• [WHAT THE EXERCISE ASKS] From the line that contains "Verdict: it passes the check." to the last line of the data, every line is to be transcribed exactly; no other line is to be included.

• [Extracted data entries]
# # #

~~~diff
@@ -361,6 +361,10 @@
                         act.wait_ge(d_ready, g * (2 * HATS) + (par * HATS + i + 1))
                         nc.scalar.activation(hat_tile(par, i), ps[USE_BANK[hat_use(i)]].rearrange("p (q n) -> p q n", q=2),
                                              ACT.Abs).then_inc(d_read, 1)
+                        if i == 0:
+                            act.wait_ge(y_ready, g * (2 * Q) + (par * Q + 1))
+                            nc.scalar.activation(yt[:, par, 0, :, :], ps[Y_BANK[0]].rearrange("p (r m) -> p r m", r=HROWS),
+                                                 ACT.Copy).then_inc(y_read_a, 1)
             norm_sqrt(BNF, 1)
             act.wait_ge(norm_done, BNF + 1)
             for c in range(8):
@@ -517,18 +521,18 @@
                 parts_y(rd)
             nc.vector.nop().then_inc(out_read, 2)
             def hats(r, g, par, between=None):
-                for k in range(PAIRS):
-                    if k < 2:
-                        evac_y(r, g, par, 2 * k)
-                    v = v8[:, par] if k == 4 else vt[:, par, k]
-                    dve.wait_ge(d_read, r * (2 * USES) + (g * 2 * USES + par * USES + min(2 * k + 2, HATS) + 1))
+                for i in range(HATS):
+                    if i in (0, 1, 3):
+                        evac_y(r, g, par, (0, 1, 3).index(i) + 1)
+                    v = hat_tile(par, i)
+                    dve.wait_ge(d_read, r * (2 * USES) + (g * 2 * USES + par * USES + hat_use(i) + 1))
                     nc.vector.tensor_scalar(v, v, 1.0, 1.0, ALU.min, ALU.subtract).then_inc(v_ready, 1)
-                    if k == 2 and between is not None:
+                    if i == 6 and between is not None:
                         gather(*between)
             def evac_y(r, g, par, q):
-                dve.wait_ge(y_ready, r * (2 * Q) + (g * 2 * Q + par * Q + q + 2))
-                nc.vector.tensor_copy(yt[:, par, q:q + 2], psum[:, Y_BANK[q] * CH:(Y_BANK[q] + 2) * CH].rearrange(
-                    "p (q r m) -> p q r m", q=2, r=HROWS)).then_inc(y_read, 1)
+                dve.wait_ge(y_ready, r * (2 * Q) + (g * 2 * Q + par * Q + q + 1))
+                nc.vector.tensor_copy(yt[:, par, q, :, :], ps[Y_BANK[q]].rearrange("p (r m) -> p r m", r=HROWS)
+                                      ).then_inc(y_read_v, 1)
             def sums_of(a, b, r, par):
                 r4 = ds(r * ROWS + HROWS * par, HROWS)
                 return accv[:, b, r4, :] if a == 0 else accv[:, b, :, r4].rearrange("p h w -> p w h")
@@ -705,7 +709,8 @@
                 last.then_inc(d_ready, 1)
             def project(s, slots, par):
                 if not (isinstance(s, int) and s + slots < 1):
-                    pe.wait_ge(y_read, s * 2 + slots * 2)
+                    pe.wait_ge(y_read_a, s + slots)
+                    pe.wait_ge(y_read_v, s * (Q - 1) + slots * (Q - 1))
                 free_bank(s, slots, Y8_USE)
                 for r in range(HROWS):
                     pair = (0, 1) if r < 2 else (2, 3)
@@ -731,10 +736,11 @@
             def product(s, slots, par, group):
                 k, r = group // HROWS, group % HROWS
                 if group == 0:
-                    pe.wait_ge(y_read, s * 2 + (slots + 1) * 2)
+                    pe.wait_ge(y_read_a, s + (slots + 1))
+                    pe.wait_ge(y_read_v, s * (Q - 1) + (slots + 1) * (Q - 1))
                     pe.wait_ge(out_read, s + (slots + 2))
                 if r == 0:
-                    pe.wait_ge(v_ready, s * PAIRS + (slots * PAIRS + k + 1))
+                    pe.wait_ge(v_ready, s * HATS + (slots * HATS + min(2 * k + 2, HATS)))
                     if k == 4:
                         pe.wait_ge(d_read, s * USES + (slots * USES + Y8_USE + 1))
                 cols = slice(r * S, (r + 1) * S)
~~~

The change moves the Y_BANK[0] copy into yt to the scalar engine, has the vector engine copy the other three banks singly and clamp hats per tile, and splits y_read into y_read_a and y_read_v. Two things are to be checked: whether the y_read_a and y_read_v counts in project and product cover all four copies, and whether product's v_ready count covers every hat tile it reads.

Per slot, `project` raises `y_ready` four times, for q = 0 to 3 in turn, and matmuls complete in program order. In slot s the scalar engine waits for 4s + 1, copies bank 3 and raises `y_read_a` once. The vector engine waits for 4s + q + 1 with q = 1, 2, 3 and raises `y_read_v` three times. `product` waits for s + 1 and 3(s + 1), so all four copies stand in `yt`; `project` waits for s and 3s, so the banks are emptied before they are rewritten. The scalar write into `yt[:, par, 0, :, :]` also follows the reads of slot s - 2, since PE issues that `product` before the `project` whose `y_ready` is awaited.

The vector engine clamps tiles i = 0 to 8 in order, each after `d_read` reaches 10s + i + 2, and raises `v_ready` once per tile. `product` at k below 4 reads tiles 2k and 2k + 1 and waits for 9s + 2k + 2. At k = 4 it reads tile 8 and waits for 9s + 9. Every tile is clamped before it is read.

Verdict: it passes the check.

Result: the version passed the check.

# # #

• [RESPONSE]
Verdict: it passes the check.

Result: the version passed the check.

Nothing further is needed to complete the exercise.